Destruction of large forest areas also leads to erosion and changes in rainfall patterns. The changes may affect climatic conditions outside of Brazil, and air pollution from Amazon burning may also have dangerous consequences, some ecologists fear.

In recent years, some researchers have challenged the notion that the Amazon provides large amounts of the world’s oxygen. But they do not contend that there is any less reason to preserve the forest.

In 1987, Pereira’s project analyzed images from satellite sensors between July and October, the season when most of the burning takes place. Based on those readings, the institute estimated that fires covered a total of 78,700 square miles during the season.

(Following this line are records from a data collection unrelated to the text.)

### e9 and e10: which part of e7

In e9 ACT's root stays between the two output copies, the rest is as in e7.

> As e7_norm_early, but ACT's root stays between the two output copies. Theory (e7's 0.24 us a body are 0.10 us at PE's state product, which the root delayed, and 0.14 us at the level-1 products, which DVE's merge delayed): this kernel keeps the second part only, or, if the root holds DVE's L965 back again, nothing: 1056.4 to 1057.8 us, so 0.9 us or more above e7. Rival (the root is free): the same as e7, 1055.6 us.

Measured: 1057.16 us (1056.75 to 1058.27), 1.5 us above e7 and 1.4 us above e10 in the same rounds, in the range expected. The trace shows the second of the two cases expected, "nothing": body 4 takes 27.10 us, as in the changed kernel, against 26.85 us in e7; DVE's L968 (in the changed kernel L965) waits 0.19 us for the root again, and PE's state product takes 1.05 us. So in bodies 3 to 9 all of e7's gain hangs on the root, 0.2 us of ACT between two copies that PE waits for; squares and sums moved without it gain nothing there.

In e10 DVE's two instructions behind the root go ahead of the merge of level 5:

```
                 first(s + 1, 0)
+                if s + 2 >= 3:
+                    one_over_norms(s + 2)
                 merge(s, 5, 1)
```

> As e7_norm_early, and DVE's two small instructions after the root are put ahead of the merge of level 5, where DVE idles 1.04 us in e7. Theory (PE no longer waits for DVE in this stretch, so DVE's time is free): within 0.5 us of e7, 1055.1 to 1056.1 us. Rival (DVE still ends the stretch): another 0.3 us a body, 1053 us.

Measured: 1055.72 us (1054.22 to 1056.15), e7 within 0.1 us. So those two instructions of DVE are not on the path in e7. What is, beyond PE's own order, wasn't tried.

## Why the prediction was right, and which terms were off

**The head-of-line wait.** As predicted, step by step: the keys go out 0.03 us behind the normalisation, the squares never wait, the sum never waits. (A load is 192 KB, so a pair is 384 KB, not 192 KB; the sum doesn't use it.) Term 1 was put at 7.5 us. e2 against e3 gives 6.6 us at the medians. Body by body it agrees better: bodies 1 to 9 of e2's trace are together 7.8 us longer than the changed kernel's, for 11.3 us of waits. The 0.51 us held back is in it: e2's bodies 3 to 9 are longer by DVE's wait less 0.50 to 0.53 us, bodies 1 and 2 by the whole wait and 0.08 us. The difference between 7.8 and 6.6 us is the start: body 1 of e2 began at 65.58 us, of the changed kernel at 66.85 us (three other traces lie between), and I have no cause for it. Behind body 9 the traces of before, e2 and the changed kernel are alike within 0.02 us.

The scientists calculated that about 60% of the fires were lighted to burn brush and weeds from land that had been cleared for agriculture in previous years. But they said the remaining burned area, nearly equal to the size of Austria, was probably newly felled forest or natural scrub growth called cerrado .

According to estimates issued recently by the institute, Amazon burning dropped off sharply in 1988, to 46,700 square miles. But the 40% attributed to newly cut forest or cerrado in 1988 was still far from negligible: an area larger than Denmark.

As a new dry season begins and the space institute keeps its daily fire watch, there are important changes in the drill. For the first time, data from the satellite images showing fires is being rapidly relayed to a government agency that plans to use it to enforce restrictions to prevent deforestation.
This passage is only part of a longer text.